Problem requirements ▸
Lines in the following data that contain the string "bufs" are to be counted. Report only their number.

Task data ▸
══════════

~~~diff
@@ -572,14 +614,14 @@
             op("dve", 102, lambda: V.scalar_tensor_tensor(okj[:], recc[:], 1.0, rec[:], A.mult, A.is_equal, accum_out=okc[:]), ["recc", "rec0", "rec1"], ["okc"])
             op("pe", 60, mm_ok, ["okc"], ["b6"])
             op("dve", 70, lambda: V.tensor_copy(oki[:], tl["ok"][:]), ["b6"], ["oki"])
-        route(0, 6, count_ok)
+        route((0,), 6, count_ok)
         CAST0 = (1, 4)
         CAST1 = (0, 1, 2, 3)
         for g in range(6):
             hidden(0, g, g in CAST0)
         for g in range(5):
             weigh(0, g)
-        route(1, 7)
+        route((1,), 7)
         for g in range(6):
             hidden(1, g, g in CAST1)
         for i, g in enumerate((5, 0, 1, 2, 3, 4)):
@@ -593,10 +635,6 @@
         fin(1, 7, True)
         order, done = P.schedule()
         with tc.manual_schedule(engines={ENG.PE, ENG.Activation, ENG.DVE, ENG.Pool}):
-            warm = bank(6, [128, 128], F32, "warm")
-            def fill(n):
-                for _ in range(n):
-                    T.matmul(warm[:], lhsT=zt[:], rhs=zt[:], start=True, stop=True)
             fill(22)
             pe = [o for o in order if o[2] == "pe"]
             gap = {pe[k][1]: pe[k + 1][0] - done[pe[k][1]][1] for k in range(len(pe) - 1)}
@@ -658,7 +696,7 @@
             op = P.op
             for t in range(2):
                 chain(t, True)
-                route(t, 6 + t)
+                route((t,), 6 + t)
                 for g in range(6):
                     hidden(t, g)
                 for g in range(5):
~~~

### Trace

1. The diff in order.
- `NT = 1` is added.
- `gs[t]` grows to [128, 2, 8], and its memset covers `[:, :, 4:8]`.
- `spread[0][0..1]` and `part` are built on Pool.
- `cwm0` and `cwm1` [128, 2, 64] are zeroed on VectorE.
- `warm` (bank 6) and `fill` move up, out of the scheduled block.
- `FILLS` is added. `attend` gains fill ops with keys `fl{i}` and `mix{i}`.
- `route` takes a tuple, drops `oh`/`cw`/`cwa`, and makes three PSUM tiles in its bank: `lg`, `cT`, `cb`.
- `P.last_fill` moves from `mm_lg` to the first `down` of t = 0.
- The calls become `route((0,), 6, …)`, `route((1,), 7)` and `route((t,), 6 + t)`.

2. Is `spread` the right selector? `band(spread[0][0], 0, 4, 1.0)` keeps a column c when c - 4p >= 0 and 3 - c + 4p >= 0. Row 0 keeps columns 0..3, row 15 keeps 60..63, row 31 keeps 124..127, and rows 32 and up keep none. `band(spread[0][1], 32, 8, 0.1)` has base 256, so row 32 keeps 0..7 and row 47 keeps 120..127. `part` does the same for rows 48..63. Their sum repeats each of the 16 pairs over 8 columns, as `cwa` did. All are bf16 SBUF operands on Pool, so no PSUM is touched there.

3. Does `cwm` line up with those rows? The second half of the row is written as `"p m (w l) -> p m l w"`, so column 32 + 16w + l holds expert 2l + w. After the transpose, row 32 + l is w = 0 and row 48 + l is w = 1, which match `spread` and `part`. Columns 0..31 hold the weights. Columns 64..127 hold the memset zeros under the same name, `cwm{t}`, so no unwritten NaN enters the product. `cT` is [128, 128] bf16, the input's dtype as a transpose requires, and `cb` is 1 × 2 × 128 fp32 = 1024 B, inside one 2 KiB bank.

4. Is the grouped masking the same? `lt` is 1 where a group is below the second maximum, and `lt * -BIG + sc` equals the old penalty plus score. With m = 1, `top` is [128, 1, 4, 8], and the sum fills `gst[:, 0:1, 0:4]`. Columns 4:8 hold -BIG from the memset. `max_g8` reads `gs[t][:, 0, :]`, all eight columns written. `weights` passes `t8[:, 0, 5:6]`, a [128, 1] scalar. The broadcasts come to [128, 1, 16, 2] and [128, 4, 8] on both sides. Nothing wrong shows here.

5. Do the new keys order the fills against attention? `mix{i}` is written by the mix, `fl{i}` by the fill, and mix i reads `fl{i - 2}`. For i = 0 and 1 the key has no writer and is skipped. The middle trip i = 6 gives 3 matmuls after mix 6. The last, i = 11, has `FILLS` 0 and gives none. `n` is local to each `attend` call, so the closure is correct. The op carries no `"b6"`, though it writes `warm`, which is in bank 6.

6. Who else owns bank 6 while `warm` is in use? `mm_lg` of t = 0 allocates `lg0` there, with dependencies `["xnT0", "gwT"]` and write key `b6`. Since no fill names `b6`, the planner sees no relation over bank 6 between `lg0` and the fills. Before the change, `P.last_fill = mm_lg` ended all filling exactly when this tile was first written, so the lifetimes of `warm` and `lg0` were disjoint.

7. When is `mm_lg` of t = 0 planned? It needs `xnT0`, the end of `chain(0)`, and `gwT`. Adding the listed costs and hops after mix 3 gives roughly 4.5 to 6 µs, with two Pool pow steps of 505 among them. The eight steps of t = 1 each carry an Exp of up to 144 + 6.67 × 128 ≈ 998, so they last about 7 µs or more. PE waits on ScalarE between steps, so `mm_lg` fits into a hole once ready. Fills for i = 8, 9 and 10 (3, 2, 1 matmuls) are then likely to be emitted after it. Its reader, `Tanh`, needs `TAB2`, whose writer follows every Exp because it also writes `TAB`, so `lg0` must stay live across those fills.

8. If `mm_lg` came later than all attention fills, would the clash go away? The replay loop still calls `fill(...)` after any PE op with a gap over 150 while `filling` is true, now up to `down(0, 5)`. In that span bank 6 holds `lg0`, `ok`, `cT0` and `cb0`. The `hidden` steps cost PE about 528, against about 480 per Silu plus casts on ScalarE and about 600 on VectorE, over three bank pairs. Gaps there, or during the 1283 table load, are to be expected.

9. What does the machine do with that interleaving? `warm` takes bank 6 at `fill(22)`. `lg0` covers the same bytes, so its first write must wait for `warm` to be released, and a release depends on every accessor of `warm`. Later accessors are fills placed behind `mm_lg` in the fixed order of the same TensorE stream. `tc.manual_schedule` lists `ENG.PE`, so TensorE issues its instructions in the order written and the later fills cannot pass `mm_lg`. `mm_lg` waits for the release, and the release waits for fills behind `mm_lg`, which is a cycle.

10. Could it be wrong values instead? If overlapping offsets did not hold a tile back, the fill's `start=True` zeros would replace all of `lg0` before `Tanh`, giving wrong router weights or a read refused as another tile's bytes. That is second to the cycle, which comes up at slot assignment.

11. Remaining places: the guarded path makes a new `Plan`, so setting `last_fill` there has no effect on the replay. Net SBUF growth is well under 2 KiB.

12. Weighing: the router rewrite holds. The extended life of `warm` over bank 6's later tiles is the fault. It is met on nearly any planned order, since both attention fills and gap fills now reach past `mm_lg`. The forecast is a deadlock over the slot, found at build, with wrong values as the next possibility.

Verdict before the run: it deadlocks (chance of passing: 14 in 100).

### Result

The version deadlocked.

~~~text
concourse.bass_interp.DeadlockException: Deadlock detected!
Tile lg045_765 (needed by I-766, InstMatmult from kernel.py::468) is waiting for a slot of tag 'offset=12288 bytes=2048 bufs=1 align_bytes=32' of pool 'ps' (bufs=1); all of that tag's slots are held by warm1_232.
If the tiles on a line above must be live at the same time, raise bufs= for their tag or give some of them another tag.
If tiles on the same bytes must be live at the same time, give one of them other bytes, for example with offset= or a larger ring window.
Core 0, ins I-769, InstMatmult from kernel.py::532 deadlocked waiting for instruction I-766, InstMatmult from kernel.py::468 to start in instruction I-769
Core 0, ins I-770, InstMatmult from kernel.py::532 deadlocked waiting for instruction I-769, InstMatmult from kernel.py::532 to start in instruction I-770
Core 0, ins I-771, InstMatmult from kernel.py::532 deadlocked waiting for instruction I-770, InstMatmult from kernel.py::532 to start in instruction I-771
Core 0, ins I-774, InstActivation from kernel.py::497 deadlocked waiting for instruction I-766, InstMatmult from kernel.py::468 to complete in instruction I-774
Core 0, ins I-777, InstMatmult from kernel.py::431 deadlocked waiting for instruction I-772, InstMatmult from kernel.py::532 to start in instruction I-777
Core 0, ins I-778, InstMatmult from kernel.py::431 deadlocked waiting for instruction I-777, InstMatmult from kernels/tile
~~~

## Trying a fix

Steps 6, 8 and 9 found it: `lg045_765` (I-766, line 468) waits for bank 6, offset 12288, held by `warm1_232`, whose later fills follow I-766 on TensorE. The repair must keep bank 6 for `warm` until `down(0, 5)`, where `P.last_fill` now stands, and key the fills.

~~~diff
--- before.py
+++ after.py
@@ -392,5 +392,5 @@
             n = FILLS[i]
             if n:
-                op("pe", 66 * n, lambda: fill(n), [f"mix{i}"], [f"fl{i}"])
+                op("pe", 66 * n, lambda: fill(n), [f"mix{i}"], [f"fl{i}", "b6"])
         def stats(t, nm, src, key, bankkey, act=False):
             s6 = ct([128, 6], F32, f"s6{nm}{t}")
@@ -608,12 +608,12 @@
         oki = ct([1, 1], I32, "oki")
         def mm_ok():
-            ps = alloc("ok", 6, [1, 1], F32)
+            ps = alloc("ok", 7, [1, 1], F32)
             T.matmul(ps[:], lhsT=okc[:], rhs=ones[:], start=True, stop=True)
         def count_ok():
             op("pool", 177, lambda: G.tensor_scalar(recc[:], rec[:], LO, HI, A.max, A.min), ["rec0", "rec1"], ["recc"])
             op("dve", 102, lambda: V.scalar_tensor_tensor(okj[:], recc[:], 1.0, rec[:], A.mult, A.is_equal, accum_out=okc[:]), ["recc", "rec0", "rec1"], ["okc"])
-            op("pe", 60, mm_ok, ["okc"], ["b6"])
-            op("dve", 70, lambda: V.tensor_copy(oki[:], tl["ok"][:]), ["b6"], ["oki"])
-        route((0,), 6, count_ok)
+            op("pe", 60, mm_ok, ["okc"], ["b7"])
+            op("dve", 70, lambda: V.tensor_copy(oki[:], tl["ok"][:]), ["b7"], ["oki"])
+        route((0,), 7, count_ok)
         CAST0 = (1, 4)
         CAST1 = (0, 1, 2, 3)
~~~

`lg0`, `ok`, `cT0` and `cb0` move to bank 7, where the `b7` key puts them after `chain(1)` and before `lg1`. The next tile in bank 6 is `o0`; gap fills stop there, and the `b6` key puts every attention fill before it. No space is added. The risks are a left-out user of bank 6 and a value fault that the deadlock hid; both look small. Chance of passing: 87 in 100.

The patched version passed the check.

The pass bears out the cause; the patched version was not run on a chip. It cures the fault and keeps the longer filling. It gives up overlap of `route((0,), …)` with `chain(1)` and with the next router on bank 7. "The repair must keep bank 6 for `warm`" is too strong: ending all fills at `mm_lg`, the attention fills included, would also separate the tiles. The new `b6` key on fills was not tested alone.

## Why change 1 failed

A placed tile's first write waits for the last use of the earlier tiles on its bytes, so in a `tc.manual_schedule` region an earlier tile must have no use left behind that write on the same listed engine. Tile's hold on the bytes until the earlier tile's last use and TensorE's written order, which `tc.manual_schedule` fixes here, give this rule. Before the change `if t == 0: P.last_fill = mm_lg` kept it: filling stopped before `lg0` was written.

══════════

Reply to the task ▸
2